Lab | Date Assigned | Date Due | Topic |
---|---|---|---|
1 | Mon, January 10 | Mon, January 17 | Collaborative git/GitHub, basic plots, and working with strings and text data |
2 | Mon, January 24 | Mon, January 31 | Visual perception & reproducing plots |
3 | Mon, January 31 | Mon, February 07 | Uses of color to enhance interpretability |
Homework
There is one homework assignments in the class, which is worth 30 points. The homework will be graded on accuracy.
Homework | Date Assigned | Date Due | Topic |
---|---|---|---|
1 | Mon, February 07 | Mon, February 21 | Uncertainty, tables, and plot refinement |
Final Project
The final project includes multiple components and is worth 70 points total (46% of your totalgrade), culminating in a data visualization portfolio. Your final project must be completed in groups of 2-3 and must include at least three data visualizations. You will build a web-deployed product (likely a dashboard or a website with blog posts) that not only displays the final visuals, but also clearly communicates the history of each visualization, how they evolved, and why you made the changes you did. You must use the course data for this project. The due dates for each component are as follows:
Component | Date Due | Points | Overall Grade Percentage |
---|---|---|---|
Proposal | Mon, January 24 | 5 | 3.3% |
Draft | Mon, February 21 | 10 | 6.6% |
Peer Review | Mon, February 28 | 10 | 6.6% |
Presentation | Mon, March 07 | 5 | 3.3% |
Product | Mon, March 14 | 40 | 26.6% |
The due date for the proposal can be (somewhat) flexible. However, unlike the labs and homework, the remaining aspects of the final project cannot be changed and you will lose points if your work is submitted late without prior approval. This is mostly because of concerns related peer-review and completing the project by the end of the term.
Proposal
The proposal process is a chance for you to get feedback from me on your plans for the final project. The more information you provide me, the better feedback I will be able to provide you. The proposal is scored on a best honest effort basis. For full credit, please include each of the following:
- Research questions (probably 1-3)
- Preliminary ideas (even hand sketches) of different visualizations
- Some documentation that you have played with the course data some
- Names of the datasets you’re thinking of using and what keys you’ll need for joining the data
- Identification of the intended audience for each visualization
- Note, you might consider displaying the same data/relations more than once, with each plot displayed for a different audience. If your group is planning on participating in the data visualization competition, you will need to plan for a broad general public audience for at least one of your visuals (it’s okay if not all).
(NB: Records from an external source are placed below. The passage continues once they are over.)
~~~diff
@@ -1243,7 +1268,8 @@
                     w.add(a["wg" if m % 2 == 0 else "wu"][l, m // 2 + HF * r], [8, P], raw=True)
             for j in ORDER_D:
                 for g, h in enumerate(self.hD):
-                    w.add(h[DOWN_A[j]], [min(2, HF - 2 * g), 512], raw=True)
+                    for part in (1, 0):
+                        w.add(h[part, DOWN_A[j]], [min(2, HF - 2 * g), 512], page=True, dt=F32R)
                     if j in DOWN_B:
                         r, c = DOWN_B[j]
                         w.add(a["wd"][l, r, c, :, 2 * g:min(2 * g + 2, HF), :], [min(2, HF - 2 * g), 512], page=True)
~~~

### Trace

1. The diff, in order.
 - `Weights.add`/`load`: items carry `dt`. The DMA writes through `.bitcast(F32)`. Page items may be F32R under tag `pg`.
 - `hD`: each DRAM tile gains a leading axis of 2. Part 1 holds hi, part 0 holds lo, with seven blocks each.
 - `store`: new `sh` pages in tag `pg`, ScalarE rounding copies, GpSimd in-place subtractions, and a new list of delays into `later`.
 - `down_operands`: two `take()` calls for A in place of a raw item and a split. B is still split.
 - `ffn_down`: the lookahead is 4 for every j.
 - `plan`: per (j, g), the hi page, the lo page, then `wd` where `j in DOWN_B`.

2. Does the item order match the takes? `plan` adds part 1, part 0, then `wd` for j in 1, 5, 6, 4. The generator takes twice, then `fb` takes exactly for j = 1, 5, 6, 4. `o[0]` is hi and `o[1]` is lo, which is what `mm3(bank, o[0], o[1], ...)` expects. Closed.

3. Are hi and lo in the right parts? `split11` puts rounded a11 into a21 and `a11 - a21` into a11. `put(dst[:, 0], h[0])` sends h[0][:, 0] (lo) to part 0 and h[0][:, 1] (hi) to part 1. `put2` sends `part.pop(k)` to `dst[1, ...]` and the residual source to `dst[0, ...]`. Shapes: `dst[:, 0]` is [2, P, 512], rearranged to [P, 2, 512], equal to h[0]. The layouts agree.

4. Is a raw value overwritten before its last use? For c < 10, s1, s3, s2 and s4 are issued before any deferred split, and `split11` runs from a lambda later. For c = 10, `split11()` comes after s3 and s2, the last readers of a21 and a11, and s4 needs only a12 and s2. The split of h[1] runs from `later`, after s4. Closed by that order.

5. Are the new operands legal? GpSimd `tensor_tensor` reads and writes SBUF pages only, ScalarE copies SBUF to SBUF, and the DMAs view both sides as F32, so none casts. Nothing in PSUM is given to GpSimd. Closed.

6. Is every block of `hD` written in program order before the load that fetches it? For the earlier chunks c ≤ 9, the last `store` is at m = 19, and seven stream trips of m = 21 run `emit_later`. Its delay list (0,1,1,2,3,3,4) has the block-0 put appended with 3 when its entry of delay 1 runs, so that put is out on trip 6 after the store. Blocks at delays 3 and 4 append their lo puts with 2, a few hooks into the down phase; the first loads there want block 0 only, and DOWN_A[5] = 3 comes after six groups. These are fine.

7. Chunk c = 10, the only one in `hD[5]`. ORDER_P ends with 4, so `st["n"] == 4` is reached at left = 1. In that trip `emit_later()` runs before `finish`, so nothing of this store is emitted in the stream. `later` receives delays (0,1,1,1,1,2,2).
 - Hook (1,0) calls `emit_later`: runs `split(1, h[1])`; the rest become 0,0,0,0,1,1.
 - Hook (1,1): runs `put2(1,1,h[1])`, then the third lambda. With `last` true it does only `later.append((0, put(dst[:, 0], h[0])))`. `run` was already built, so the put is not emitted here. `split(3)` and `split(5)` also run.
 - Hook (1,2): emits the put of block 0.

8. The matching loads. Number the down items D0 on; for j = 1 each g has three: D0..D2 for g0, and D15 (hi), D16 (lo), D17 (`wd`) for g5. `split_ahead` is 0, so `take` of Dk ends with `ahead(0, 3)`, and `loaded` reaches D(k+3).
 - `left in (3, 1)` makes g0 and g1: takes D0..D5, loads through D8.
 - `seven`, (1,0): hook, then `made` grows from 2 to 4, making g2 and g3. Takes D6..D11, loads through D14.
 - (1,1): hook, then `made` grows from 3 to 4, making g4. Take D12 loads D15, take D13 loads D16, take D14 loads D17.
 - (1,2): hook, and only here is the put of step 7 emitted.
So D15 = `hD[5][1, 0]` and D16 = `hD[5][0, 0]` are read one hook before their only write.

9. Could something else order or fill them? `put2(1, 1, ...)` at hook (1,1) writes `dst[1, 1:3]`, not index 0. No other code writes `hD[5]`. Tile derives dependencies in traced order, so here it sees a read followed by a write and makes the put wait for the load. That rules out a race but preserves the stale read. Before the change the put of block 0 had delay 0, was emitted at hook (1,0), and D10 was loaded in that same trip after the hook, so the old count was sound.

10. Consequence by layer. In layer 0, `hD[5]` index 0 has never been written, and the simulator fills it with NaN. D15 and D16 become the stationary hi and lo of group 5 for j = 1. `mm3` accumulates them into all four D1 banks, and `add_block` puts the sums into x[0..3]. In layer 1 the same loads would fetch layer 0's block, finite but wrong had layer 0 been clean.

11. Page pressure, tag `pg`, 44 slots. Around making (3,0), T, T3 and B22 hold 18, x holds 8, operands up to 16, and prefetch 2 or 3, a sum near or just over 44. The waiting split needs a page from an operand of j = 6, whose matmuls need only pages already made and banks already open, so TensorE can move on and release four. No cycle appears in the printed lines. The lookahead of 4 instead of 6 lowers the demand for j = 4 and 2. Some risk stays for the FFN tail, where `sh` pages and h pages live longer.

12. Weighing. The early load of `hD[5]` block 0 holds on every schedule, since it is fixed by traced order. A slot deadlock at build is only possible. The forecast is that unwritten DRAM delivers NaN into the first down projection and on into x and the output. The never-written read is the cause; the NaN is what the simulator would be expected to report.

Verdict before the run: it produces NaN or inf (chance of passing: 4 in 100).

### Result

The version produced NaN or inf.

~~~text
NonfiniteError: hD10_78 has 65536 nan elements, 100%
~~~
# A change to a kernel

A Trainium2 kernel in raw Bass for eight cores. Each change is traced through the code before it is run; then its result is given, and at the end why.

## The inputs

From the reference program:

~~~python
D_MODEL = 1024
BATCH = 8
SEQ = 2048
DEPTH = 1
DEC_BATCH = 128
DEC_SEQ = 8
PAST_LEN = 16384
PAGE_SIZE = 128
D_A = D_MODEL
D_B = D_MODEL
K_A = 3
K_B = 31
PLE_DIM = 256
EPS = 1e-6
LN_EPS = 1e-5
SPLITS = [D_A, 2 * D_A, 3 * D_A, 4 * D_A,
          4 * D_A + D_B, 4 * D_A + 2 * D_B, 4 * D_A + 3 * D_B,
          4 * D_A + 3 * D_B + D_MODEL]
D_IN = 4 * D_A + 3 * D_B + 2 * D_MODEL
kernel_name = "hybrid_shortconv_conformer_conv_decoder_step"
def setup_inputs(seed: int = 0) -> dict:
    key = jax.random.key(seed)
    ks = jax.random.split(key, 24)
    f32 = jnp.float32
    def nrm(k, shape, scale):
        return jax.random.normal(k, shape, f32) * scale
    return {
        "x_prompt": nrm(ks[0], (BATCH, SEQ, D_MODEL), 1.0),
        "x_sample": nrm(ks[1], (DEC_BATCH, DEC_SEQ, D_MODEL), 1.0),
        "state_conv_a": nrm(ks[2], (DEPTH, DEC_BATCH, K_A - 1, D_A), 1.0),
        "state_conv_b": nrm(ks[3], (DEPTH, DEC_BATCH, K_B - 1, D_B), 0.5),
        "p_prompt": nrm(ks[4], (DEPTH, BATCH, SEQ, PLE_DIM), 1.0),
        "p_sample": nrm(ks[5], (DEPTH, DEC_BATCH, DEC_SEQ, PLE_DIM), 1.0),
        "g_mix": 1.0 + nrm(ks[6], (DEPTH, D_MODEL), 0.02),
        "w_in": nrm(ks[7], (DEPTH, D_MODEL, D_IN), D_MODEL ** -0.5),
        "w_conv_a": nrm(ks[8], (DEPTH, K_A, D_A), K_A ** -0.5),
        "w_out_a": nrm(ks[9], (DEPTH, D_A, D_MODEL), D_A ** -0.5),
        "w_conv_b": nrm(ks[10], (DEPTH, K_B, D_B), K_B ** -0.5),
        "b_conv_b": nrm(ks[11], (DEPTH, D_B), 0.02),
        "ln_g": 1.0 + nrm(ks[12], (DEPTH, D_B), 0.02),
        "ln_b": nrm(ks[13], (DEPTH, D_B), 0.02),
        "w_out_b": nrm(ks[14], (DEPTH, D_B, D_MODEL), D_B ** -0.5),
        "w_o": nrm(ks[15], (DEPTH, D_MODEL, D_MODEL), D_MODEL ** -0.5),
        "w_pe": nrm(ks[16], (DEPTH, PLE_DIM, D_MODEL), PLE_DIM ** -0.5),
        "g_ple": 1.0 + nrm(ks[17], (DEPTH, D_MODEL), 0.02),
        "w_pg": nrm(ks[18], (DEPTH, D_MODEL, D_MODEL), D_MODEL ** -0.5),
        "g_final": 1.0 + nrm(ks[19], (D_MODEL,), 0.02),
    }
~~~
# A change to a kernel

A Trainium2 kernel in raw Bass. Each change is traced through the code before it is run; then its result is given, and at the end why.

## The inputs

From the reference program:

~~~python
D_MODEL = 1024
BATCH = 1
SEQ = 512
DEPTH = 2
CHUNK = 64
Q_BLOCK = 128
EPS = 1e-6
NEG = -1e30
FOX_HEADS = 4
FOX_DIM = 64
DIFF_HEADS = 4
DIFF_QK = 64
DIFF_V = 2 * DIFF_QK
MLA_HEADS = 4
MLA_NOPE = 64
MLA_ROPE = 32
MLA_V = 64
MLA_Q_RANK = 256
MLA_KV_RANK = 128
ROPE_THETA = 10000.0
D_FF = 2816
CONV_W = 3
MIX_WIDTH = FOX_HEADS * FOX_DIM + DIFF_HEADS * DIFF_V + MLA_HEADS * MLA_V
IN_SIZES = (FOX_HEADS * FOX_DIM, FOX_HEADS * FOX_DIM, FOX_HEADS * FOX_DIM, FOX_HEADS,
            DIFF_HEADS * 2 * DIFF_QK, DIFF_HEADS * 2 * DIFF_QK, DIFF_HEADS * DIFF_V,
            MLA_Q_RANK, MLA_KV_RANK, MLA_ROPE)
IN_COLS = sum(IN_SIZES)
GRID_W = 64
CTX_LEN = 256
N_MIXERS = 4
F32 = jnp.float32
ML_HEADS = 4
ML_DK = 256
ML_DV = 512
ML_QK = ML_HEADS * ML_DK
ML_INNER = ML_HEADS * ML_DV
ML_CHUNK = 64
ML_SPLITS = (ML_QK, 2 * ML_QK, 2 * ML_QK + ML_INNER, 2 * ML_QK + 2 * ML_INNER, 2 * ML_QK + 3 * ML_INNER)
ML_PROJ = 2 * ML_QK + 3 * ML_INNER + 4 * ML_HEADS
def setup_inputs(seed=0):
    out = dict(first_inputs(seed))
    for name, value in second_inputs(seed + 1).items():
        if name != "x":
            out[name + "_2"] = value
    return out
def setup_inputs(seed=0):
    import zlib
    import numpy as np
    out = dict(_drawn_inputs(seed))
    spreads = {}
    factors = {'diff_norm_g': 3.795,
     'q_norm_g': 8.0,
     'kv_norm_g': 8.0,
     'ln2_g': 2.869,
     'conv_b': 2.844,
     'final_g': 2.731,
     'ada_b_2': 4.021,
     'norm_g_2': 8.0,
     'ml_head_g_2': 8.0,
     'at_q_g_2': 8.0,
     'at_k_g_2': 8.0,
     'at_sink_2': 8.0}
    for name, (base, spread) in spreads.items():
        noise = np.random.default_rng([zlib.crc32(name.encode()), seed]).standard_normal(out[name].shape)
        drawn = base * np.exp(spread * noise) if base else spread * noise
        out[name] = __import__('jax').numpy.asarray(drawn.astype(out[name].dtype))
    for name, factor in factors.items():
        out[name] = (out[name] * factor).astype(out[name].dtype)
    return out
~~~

- The intended message to be communicated for each plot.
Draft
By the end of Week 8, you should have a fairly complete draft of the data visualizations you will be sharing in your portfolio. These should be housed in a GitHub repo and ready to receive feedback from your peers.
To receive credit, you must submit a link to your GitHub repo.
Peer Review
You will be assigned to three groups to review their code. The purpose of this exercise is to learn from each other. Programming is an immensely open-ended enterprise and there are lots of winding paths that all ultimately end up at the same destination. In terms of visualization, there is certainly plenty of room for artistic license, but certain design decisions (as we will learn) can lead to more interpretable and better data communication. Peer review is a chance to learn from your peers both by reviewing their work and by having your work reviewed.
During your peer review, you must (at minimum) note the following:
- At least three areas of strength
- At least one thing you learned from reviewing their script
- at least one and no more than three areas for improvement for each visualization.
- Comments on both the code leading up to (and including) the visualization, and the visualization itself (aesthetics, best practices, etc.).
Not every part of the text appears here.